> **TASK DIRECTIONS**:
After locating "for part in" in the listing below, copy that line and each one after it exactly, ending with the line that has "lin + c + 1)".

> **DATA UNDER STUDY**:
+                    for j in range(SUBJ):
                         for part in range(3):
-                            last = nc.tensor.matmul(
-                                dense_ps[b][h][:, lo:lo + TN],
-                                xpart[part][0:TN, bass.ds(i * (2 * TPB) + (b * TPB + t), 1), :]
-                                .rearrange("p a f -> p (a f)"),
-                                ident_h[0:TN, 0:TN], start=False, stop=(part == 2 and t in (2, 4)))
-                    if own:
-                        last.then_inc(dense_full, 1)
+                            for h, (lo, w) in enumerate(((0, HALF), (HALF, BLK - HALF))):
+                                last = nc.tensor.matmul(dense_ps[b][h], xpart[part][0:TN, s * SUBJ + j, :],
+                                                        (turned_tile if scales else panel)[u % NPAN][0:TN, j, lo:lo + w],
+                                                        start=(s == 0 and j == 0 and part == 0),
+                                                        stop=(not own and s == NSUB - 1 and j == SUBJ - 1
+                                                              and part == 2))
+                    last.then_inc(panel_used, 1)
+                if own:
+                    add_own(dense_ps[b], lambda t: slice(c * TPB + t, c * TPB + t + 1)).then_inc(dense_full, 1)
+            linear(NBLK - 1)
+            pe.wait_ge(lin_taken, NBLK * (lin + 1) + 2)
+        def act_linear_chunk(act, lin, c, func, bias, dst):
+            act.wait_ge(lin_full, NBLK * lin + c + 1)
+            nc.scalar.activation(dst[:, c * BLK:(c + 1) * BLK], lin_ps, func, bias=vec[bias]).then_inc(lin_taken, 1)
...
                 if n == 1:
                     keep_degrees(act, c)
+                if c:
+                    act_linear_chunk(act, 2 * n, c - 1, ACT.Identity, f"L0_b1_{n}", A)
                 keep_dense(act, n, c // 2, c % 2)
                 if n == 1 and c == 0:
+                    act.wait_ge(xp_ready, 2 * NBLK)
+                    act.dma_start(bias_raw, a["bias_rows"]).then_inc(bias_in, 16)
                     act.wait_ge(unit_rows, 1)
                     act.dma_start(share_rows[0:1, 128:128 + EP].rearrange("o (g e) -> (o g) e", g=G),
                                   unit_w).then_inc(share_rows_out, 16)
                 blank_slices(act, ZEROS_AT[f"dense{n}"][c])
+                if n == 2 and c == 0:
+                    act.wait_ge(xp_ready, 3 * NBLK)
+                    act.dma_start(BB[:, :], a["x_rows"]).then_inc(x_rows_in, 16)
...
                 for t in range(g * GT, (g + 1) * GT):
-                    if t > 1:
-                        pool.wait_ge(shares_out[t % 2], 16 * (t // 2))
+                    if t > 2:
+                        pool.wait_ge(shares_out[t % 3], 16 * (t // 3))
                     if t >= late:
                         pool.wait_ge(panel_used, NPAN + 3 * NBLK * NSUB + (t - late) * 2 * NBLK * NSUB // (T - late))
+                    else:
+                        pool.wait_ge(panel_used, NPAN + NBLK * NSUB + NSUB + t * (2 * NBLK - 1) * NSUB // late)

> **SOLUTION TO THE EXERCISE**:
                         for part in range(3):
-                            last = nc.tensor.matmul(
-                                dense_ps[b][h][:, lo:lo + TN],
-                                xpart[part][0:TN, bass.ds(i * (2 * TPB) + (b * TPB + t), 1), :]
-                                .rearrange("p a f -> p (a f)"),
-                                ident_h[0:TN, 0:TN], start=False, stop=(part == 2 and t in (2, 4)))
-                    if own:
-                        last.then_inc(dense_full, 1)
+                            for h, (lo, w) in enumerate(((0, HALF), (HALF, BLK - HALF))):
+                                last = nc.tensor.matmul(dense_ps[b][h], xpart[part][0:TN, s * SUBJ + j, :],
+                                                        (turned_tile if scales else panel)[u % NPAN][0:TN, j, lo:lo + w],
+                                                        start=(s == 0 and j == 0 and part == 0),
+                                                        stop=(not own and s == NSUB - 1 and j == SUBJ - 1
+                                                              and part == 2))
+                    last.then_inc(panel_used, 1)
+                if own:
+                    add_own(dense_ps[b], lambda t: slice(c * TPB + t, c * TPB + t + 1)).then_inc(dense_full, 1)
+            linear(NBLK - 1)
+            pe.wait_ge(lin_taken, NBLK * (lin + 1) + 2)
+        def act_linear_chunk(act, lin, c, func, bias, dst):
+            act.wait_ge(lin_full, NBLK * lin + c + 1)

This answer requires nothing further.